Ichiro esperou que Daisuke se acalmasse para tentar soltá-lo, mas o garoto já tinha usado quase 100% do chakra, não conseguia ficar em pé com facilidade. Ichiro também ordenou que Katsu desfizesse seu jutsu, liberando Kinai da prisão de cordas.

A menina que estava ajoelhada, encolhida entre suas pernas se manteve na mesma posição, petrificada pelo tamanho stress. 



– Essa foi a última luta, pessoal! Estão todos liberados. – Masaru declarou. Ainda assim, as crianças mal conseguiam se mexer! Todos estavam espantados com o que tinham acabado de ver! – Não ouviram o que falei?! Ou preferem limpar as salas de treinamento?



No num piscar de olhos a sala ficou vazia. Todos começaram a correr rapidamente, como o esperado. Masaru ordenou que Katsu, Kami, Yue e Yuki também se retirassem. Os quatro saíram em silêncio curiosos para saber o que aconteceria ali.

Masaru se aproximou da Kinai e se abaixou para fazer uma breve análise da situação dela. A menina estava tremendo e respirando forte, de cara Masaru já havia percebido o óbvio.


Ela não estava nada bem.

Ele chamou seu nome suavemente, esperando uma resposta, mas Kinai não se moveu, nem abriu a boca pra nada. Ela permaneceu inerte, ajoelhada, com a cabeça apoiada no chão. Nenhuma resposta.

Masaru tocou em seu ombro e o apertou levemente esperando pelo menos um reflexo de defesa ou algo do tipo, mas nada também.

Daisuke observava a cena sonolento devido à perda de chakra. Ele sentia uma incrível sensação de missão cumprida, sentia-se como um herói, como um vingador dos seus amigos.

Ele esperava ver Hozumi horrorizado, com raiva ou remorso pela dor da filha, mas… Ele parecia estar tranquilo, sentado na mesa, escrevendo em algumas folhas de papel. Como se nada tivesse acontecido, como se Kinai não fosse nem conhecida dele. Daisuke observava a cena com raiva, ele não fez aquilo à toa!!

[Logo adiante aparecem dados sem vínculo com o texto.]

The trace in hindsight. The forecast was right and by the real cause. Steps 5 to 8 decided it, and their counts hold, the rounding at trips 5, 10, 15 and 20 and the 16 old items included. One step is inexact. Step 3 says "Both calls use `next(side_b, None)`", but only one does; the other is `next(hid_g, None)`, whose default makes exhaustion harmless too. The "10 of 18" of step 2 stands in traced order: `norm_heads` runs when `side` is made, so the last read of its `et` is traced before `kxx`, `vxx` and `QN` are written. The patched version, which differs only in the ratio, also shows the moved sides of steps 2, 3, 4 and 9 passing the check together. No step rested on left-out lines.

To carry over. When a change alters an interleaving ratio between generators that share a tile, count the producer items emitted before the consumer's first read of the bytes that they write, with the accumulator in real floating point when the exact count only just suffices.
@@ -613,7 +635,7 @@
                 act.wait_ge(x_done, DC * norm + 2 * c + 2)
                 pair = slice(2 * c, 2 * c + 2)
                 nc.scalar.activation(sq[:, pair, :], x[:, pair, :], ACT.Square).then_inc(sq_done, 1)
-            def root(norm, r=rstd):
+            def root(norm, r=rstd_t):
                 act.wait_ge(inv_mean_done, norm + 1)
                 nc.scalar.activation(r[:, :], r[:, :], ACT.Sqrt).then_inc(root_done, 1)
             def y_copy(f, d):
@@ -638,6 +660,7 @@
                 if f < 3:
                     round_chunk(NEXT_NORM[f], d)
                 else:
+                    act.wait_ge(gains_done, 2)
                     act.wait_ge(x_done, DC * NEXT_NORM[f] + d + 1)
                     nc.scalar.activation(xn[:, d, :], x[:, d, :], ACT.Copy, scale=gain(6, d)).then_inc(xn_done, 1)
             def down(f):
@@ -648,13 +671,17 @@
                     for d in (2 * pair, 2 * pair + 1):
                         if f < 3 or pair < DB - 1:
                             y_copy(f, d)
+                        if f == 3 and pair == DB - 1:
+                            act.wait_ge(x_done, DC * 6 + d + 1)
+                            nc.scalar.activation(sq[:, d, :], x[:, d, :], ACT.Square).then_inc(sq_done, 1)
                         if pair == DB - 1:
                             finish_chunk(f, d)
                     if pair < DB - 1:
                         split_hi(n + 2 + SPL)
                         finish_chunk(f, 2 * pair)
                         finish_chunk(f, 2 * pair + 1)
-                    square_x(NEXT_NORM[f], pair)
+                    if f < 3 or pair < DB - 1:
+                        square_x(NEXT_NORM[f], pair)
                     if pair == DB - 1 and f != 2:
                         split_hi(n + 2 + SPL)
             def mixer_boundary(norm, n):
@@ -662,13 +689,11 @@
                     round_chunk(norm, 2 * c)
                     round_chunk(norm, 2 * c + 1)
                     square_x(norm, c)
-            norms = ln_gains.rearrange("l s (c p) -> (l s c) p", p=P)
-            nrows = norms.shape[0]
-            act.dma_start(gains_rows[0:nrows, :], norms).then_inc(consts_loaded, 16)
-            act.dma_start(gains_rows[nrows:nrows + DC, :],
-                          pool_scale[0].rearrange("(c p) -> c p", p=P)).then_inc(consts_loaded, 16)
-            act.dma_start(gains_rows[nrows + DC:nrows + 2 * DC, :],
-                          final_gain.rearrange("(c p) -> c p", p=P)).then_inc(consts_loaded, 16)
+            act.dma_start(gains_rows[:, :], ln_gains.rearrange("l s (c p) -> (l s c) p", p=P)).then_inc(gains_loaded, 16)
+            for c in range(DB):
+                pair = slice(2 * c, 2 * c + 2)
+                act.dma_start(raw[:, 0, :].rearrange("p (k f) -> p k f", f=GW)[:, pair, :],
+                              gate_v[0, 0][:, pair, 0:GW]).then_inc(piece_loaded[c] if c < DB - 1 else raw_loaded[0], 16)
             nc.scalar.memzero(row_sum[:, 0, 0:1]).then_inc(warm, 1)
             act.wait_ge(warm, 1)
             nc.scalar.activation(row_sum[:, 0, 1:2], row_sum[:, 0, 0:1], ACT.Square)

– Ela vai ficar bem. – Masaru afirmou duvidando das suas próprias palavras. – Só está exausta… Não deve ter tido uma boa noite de sono. – Masaru comentou, fixando o olhar em Daisuke.



Será que ele sabia da conversa entre as duas crianças na noite anterior?


Devagar, Masaru a tirou da posição que estava e a pôs em seu colo, pondo o rosto da menina próximo ao seu próprio pescoço.



– Pela cara, já dá pra perceber que foi uma luta bem difícil pra ela… – Masaru comentou. – Você tem sorte, garoto.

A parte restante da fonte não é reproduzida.